Enfin, vous pouvez contacter un syndicat ou une permanence juridique gratuite, notamment celles proposées par les maisons de justice et du droit ou par les barreaux d’avocats qui organisent des consultations gratuites.
Faut-il partir ou rester ?
C’est souvent la question la plus difficile. Quitter un emploi sans contrat après 15 jours vous prive certes d’une source de revenus, mais rester dans une situation irrégulière peut aussi présenter des risques, notamment si votre employeur décide un jour de nier l’existence même de la relation de travail.
Si vous choisissez de rester en attendant la régularisation, fixez-vous un délai raisonnable, par exemple une semaine supplémentaire après votre demande écrite, et passez à l’action si rien n’a bougé. Si vous choisissez de partir, sachez que selon les circonstances, vous pourrez peut-être faire valoir une prise d’acte de la rupture du contrat de travail aux torts de l’employeur, ce qui produit les effets d’un licenciement sans cause réelle et sérieuse et vous ouvre droit à des indemnités ainsi qu’aux allocations chômage.

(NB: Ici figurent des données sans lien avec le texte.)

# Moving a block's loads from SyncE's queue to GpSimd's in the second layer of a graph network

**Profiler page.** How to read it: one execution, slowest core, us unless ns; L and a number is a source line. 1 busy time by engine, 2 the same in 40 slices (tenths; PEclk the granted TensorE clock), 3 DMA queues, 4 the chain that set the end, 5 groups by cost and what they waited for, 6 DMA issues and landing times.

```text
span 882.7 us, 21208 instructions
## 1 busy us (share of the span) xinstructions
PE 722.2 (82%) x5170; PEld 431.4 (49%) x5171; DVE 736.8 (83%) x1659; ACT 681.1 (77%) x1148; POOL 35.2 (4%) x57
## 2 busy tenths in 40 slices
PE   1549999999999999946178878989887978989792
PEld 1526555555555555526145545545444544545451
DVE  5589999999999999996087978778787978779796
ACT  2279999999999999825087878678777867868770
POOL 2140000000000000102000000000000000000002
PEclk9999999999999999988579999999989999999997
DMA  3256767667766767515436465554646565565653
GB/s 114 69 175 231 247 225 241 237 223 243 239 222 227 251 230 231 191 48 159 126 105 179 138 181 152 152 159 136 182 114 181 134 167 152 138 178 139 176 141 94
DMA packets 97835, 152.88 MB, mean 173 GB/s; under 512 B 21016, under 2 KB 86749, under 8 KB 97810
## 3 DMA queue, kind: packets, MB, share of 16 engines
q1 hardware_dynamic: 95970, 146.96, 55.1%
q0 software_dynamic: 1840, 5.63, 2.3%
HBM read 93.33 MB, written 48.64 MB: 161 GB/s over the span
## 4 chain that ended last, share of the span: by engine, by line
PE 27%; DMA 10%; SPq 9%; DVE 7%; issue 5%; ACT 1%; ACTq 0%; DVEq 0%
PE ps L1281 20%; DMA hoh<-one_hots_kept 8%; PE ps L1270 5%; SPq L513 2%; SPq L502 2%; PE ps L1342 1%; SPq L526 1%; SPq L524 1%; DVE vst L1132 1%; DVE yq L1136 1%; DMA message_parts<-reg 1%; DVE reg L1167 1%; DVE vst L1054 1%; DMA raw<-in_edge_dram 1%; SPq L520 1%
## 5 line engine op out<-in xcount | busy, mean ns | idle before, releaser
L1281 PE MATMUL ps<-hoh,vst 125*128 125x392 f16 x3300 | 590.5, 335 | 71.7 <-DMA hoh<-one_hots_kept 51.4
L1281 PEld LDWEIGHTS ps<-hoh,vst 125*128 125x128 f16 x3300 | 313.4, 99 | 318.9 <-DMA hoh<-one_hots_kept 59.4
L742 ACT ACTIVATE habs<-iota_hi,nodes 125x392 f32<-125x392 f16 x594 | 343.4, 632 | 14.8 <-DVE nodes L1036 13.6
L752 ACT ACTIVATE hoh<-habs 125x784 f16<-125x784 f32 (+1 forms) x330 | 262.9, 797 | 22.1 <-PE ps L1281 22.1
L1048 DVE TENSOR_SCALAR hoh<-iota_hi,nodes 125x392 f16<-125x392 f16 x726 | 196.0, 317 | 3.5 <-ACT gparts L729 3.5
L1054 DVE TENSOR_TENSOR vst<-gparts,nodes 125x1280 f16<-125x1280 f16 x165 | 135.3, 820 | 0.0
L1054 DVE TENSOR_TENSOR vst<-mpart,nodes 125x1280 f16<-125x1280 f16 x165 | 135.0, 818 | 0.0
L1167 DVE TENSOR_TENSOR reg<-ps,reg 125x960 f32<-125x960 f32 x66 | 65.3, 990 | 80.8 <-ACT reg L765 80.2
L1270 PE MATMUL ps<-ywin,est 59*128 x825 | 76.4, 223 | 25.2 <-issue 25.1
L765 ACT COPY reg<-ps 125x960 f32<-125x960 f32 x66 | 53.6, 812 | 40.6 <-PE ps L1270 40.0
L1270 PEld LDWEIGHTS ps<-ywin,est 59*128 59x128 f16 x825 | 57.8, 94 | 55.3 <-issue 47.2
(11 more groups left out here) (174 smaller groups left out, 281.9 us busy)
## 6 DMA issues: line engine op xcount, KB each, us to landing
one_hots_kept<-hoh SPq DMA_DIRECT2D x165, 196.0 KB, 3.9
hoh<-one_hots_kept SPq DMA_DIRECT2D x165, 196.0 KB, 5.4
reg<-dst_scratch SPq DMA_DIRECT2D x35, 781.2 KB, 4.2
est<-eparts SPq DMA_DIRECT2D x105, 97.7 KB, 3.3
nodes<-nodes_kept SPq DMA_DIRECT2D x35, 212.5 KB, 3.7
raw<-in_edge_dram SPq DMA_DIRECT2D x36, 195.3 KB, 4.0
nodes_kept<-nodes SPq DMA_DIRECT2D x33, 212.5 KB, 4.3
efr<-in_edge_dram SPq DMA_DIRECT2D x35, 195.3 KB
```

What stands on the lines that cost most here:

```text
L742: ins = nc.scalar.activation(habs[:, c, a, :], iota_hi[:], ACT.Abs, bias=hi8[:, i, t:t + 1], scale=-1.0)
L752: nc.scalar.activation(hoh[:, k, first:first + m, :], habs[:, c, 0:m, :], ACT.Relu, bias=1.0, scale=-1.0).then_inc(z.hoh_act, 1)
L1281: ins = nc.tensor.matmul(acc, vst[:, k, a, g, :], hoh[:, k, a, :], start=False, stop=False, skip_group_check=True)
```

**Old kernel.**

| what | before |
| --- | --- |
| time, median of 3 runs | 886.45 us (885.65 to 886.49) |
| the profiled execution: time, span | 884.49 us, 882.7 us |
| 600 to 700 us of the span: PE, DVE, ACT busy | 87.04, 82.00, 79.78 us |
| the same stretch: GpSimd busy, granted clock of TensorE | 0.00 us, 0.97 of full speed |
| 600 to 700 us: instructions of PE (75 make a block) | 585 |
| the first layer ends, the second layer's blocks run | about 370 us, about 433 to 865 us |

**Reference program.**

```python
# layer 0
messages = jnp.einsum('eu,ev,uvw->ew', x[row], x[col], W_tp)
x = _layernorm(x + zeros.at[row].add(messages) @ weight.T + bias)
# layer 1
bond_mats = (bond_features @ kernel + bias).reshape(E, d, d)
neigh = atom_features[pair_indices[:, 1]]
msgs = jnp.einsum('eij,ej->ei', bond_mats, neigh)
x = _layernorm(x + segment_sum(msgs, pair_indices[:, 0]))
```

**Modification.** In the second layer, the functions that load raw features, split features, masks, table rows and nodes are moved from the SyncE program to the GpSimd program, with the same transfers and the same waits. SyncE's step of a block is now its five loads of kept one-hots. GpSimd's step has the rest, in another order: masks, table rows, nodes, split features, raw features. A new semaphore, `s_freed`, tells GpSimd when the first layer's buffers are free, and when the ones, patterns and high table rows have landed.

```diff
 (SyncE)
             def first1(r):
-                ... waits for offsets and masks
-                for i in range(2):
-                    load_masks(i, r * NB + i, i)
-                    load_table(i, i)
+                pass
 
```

Ce que cette situation révèle sur votre employeur
Au-delà de l’aspect juridique, travailler sans contrat depuis 15 jours est souvent révélateur d’une gestion approximative, voire d’une intention délibérée de s’affranchir des obligations légales. Dans certains cas, l’absence de contrat résulte d’une simple désorganisation administrative, et l’employeur régularise dès qu’on lui en fait la demande. Dans d’autres cas, elle traduit une volonté de maintenir le salarié dans une forme de précarité volontaire, sans engagement formel, pour pouvoir y mettre fin sans formalité.
Votre réaction et les démarches que vous engagerez dépendront largement de la confiance que vous accordez à votre employeur et de la lecture que vous faites de la situation. Mais dans tous les cas, connaître vos droits vous permet d’agir en position de force, et non dans l’inquiétude ou la résignation.